Israel Discount Bank v. Miller, Ellin & Co.
This text of 277 A.D.2d 58 (Israel Discount Bank v. Miller, Ellin & Co.) is published on Counsel Stack Legal Research, covering Appellate Division of the Supreme Court of the State of New York primary law. Counsel Stack provides free access to over 12 million legal documents including statutes, case law, regulations, and constitutions.
Opinion
—Judgment, Supreme Court, New York County (Charles Ramos, J.), entered October 12, 1999, dismissing the complaint, and bringing up for review an order, entered on or about August 31, 1999, which, in an action by a lending institution against an accounting firm for negligent misrepre[59]*59sentation, granted defendant’s motion for summary judgment dismissing the complaint, unanimously affirmed, with costs. Appeal from the aforementioned order unanimously dismissed, without costs, as superseded by the appeal from the judgment.

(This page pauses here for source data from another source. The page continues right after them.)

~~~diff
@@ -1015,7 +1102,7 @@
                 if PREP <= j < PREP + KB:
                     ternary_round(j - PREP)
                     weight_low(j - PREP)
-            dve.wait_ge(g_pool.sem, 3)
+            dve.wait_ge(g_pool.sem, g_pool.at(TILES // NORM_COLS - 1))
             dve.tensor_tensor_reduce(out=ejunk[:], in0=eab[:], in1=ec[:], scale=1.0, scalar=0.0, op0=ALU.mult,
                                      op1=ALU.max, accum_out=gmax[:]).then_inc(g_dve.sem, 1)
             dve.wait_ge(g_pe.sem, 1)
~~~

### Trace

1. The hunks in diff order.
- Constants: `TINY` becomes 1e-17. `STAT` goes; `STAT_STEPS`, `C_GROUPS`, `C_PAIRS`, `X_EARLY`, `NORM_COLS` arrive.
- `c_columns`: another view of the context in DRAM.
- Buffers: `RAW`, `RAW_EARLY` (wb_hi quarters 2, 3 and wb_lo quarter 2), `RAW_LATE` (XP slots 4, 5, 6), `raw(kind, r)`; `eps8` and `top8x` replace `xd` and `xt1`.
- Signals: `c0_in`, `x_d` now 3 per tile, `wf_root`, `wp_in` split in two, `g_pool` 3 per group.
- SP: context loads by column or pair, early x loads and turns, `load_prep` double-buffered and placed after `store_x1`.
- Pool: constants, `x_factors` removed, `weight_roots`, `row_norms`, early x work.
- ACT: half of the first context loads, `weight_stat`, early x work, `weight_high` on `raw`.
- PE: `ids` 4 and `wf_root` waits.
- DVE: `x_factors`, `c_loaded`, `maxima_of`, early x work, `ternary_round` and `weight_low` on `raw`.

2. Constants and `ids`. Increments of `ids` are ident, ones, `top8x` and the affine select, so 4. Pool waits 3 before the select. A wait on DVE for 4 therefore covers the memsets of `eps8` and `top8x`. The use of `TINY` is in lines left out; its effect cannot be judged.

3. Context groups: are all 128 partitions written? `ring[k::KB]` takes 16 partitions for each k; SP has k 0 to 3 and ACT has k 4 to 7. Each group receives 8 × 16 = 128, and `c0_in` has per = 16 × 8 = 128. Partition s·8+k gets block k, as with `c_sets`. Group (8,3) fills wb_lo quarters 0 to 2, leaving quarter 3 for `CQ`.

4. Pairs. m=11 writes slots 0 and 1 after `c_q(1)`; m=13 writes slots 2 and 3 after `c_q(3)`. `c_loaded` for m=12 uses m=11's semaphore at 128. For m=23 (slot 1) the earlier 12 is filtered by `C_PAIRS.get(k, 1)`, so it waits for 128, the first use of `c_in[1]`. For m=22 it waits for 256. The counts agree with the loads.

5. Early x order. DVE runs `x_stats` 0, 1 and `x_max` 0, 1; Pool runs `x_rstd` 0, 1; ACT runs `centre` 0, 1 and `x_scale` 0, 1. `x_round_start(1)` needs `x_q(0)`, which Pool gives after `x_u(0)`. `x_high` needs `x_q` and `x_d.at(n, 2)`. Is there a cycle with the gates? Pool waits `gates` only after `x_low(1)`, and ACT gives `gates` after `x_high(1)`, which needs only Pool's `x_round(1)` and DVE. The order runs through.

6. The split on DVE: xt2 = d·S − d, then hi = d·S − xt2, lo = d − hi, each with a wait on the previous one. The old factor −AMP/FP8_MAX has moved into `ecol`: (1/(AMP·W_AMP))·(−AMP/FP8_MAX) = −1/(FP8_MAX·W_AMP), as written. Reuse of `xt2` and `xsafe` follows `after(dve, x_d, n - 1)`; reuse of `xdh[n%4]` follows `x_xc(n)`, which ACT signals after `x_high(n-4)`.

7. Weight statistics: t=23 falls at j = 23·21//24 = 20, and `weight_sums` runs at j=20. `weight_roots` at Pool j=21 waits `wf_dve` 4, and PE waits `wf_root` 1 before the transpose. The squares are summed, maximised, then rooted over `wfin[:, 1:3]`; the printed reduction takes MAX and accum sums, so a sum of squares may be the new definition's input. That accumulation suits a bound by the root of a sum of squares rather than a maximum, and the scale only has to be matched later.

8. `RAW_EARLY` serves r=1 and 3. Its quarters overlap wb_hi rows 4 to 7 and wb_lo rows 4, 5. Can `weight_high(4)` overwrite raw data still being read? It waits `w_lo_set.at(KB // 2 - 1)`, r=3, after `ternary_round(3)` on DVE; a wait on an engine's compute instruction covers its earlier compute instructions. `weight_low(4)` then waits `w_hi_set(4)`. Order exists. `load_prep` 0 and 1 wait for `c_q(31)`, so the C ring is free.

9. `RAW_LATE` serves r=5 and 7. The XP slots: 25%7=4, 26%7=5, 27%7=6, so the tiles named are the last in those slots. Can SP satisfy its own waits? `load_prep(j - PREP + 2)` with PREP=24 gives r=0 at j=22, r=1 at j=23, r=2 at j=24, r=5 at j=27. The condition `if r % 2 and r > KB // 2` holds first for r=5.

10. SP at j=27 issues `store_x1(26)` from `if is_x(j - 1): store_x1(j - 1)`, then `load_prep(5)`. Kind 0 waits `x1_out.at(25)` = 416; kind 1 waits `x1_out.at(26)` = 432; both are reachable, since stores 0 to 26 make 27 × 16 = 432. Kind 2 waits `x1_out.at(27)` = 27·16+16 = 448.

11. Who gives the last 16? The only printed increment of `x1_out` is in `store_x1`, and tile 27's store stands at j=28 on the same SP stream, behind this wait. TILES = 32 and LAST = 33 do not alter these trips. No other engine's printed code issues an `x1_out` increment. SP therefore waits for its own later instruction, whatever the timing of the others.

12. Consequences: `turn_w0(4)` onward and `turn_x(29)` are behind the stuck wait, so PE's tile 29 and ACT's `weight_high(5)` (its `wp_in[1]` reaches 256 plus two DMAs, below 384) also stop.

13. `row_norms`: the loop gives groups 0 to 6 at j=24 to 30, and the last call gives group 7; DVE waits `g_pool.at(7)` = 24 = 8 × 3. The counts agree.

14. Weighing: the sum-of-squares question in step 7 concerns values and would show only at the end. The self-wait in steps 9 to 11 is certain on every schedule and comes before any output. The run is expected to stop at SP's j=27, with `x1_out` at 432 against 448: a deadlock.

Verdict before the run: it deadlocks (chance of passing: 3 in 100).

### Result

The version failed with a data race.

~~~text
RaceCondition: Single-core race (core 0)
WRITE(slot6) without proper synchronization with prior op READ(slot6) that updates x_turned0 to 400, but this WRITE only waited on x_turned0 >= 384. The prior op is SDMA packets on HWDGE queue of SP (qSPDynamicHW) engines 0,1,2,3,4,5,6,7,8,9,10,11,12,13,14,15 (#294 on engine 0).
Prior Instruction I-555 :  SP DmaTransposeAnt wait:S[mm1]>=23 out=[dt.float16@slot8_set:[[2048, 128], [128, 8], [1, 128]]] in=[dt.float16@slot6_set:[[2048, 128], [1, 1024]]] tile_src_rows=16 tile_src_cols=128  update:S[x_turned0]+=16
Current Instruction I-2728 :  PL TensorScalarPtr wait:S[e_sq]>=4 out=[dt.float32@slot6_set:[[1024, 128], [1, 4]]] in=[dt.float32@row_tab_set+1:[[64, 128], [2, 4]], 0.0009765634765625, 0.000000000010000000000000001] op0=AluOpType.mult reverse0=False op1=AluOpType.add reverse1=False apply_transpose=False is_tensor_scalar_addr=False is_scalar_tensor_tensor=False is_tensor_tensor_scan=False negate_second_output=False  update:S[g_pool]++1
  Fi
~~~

The action was properly dismissed upon evidence establishing that the parties’ relationship was not one “approaching privity” within the meaning of Credit Alliance Corp. v Arthur Andersen & Co. (65 NY2d 536, 545). The offending misrepresentations are contained in “reviews” of plaintiff’s borrower’s financial statements prepared pursuant to letters of engagement between defendant and the borrower. These reviews repeated statements in the letters of engagement, which did not mention plaintiff, that they were “substantially less in scope than an audit” and did not express “an opinion regarding the [borrower’s] financial statements taken as a whole.” In addition, the letters of engagement stated that the reviews “cannot be relied on to disclose errors, irregularities, or illegal acts, including fraud or defalcations, that may exist.” We also note that the lending agreement between plaintiff and the borrower did not require any financial statements from the borrower and repeatedly referred to plaintiff's right to have its own auditors inspect the borrower’s business records. Given this documentary evidence, the absence of any countervailing documents tending to substantiate plaintiffs claim that it relied on the reviews, and the unanswered affidavit of defendant’s partner assigned to the borrower that he never heard plaintiffs representatives say that they were relying on the reviews, plaintiffs evidence that it had introduced the borrower and defendant and had several oral communications with defendant concerning the borrower’s financial condition does not raise a genuine issue of fact as to whether defendant was aware that its reviews were to b* used by plaintiff for the purpose of deciding whether to extend credit to the borrower (see, id., at 551). Concur — Mazzarelli, J. P., Lerner, Rubin, Buckley and Friedman, JJ.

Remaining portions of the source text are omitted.